07 September, 2005

Katrina

It's been long enough now that we can begin to see the shape of the political disaster that followed the hurricane. A few obvious points:

  • If you build city below sea level, you should plan for the worst.

  • The city, in particular the mayor of New Orleans, blew it. You don't call for the evacuation of a city and do almost nothing to make it work. There were hundreds of buses left unused. Traffic flow could have been improved by the simple expedient of using all but one of the lanes of the interstate highways for outgoing traffic. Obvious things were left undone.

  • The governor of Louisiana blew it. Sometimes, you have to make decisions and adapt to reality. It appears she was unable to do either.

  • FEMA is not a first-responder organization. It wasn't meant to be. Too many people think it is.

  • FEMA is a seriously screwed-up organization. If cable news networks can manage communications from the disaster zone, it should be well within the capability of a federal agency. The agency arrived late, and if stories are to be believed its mismanagement made things worse.

  • In the final analysis, people have to be prepared to take care of themselves and the people around them, at least until help arrives. It's not necessary to get as second mortgage and build a bomb shelter in the basement (although, if you have the cash, it's not the worst way to spend it). Just setting aside a few things may be enough. Look, for example, at this and this.

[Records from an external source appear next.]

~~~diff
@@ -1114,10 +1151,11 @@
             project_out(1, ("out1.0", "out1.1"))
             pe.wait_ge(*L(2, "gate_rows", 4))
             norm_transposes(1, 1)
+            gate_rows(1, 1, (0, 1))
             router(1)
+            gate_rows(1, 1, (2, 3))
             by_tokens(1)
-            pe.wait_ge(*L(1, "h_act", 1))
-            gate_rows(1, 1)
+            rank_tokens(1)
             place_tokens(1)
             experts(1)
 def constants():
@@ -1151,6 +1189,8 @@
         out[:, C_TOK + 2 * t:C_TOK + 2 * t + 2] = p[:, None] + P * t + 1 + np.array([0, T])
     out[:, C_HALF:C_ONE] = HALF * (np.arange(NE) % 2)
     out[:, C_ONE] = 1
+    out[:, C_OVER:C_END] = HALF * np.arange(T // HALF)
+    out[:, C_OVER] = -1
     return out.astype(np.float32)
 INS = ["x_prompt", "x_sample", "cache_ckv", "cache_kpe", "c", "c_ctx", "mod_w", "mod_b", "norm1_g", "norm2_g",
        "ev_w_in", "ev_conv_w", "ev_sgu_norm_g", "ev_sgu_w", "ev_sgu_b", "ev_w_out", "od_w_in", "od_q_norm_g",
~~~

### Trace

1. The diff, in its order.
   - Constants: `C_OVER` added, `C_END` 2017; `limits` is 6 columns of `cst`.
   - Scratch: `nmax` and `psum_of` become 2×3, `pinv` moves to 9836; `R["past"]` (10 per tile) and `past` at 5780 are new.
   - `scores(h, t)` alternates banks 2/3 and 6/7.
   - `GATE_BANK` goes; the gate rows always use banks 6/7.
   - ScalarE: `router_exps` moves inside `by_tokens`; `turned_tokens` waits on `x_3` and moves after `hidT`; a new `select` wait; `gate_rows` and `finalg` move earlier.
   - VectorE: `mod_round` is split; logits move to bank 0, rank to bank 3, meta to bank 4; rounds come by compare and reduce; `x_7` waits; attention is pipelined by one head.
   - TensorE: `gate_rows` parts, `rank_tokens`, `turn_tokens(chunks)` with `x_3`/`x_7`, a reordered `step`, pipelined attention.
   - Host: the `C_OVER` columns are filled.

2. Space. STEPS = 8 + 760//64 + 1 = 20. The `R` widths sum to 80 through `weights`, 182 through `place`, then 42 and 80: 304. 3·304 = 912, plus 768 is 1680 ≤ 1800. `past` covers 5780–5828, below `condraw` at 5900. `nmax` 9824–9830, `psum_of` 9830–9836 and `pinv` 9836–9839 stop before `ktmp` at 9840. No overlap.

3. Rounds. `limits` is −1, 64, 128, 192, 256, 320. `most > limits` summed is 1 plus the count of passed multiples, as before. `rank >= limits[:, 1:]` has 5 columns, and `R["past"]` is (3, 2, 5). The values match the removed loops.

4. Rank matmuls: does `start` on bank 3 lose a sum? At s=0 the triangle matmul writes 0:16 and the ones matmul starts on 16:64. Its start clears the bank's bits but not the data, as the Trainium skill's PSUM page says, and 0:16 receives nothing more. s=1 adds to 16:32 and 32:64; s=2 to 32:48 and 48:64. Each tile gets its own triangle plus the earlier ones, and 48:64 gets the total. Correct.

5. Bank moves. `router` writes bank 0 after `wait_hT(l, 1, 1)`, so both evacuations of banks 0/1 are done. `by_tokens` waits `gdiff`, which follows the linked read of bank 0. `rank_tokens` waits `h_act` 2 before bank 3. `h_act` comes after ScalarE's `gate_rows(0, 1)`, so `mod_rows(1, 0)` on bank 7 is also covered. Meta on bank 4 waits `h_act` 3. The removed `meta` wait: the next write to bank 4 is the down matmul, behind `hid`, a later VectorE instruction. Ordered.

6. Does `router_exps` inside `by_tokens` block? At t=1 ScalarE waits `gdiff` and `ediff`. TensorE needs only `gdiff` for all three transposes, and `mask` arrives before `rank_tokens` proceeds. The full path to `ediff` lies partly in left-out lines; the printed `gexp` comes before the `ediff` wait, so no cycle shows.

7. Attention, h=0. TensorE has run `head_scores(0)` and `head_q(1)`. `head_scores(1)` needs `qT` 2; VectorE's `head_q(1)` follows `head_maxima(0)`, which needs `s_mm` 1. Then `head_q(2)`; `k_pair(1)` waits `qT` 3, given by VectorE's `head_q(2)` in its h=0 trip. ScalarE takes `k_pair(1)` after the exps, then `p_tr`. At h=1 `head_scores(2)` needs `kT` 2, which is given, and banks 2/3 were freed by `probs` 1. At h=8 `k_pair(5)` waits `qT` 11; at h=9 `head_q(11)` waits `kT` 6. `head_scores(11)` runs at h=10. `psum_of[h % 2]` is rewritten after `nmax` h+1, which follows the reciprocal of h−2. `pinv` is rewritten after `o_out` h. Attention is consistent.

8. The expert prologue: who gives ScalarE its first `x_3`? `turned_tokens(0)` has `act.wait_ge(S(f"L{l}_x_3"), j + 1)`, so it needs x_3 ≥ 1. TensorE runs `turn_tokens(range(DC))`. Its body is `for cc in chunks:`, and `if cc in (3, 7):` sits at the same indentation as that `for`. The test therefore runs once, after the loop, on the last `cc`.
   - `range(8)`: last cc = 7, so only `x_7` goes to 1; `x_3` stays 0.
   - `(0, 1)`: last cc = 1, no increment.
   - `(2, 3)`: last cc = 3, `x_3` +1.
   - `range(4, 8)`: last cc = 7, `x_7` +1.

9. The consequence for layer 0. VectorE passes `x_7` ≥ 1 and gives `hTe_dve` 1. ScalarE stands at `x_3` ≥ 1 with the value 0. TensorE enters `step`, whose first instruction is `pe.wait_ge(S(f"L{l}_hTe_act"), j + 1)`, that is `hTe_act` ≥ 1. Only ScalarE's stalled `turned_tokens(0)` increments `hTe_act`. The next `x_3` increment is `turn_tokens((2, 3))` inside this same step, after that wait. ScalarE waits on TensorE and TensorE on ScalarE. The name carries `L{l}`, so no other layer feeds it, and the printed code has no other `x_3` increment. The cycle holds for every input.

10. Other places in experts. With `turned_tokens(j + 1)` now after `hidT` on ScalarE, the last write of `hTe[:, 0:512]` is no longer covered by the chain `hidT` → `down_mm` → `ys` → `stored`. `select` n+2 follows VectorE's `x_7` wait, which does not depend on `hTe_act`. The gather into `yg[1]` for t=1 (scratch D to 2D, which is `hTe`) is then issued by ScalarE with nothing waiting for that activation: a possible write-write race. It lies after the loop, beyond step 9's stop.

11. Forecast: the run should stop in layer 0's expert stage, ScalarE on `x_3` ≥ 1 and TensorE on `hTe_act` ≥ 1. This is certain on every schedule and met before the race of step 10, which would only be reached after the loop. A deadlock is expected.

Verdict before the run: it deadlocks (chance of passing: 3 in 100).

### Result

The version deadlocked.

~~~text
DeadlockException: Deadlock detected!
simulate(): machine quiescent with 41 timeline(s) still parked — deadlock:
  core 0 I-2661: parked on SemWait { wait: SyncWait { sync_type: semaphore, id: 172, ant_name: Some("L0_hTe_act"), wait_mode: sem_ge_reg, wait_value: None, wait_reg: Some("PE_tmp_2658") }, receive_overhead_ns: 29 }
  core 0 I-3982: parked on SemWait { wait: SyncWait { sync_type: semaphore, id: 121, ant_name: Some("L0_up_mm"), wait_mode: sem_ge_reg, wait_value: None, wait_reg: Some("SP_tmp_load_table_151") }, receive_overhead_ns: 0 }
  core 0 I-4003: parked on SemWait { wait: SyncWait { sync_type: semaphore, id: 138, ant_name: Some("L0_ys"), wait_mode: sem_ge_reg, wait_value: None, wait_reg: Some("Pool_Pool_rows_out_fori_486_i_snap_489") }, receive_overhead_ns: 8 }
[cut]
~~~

Anyone who says the flooding was "impossible to forsee" is an idiot or a liar (these are not mutually exclusive catagories). I spent a spring break in NO a few years ago as part of a service-learning group working in the area. The potential for catastrophe was obvious. It was commented upon, by visitors and by locals. It was the subject of jokes (a common reaction when people don't want to face difficult facts). The natural disaster that was Katrina was nothing more than the "worst-case scenerio" told to me by people in New Orleans all those years ago. Everyone knew the "hundred-year storm" was coming, but everyone hoped it wouldn't arrive in their lifetime. It was too easy to pass the buck. Nobody wanted to spend political (and financial) capital without a personal payoff. It was too easy to procrastinate in the hope that it would eventually become somebody else's problem. It was human. It was predictable. And now thousands of innocents pay.

Perhaps now somebody will recognize that the Department of Homeland Security was one of the worst bureaucratic disasters of the past fifty years. It was wrong in concept, wrong in design, and wrong in implementation.

3 comments:

Anonymous said...

"Perhaps now somebody will recognize that the Department of Homeland Security was one of the worst bureaucratic disasters of the past fifty years."

More likely, they'll merely make the case that it's underfunded.

HRC said...

Don't buy the freeper bullshit about the buses. They were already under water when the state of emergency was declared. The surge began long before the landfall of Katrina.

The mayor stated at 9:30 a.m. Sunday, as he ordered the evacuation of the city, that the levees would not hold and the city would be flooded.

And btw, you don't order the evacuation of 1M people three days before landfall of a hurricane, so don't go there.

The state of LA has been screaming at Washington for decades (I saw this laid out at the state house 20 years ago in an amazing display case.

Bill Clinton was the first president to actually start doing something about it. He was also the last; George W. Bush bears a great deal of responsibity for his neglect of the SELA project that would have rebuilt the levee system.

Now your money will be spent a thousand fold over what it might have cost to make this right.

Daniel McIntosh said...

Jeremy said...

"More likely, they'll merely make the case that it's underfunded."

Too true.

HRC said...

"Don't buy the freeper bullshit about the buses. They were already under water when the state of emergency was declared. The surge began long before the landfall of Katrina."

If a federal state of emergency was declared three days befor the storm hit, why did it take so long for the city to follow suit? The warnings were clear.

Note: the is NOT meant to deny responsibility to federal officials, including the president. It appears that Bush's "I don't read the papers" approach to information, plus the expectation by his aides that he will tear the head off of anyone who brings him bad news, meant that he was one of the last people in the country to appreciate what was going on after Katrina struck (for details, look at http://msnbc.msn.com/id/9287434/). In a crisis, the typical bureaucracy needs an occasional kick in the right direction from those in charge, and FEMA appears to have grown far more dysfunctional than even the typical bureaucracy. A complacent commander-in-chief was the last thing anyone needed.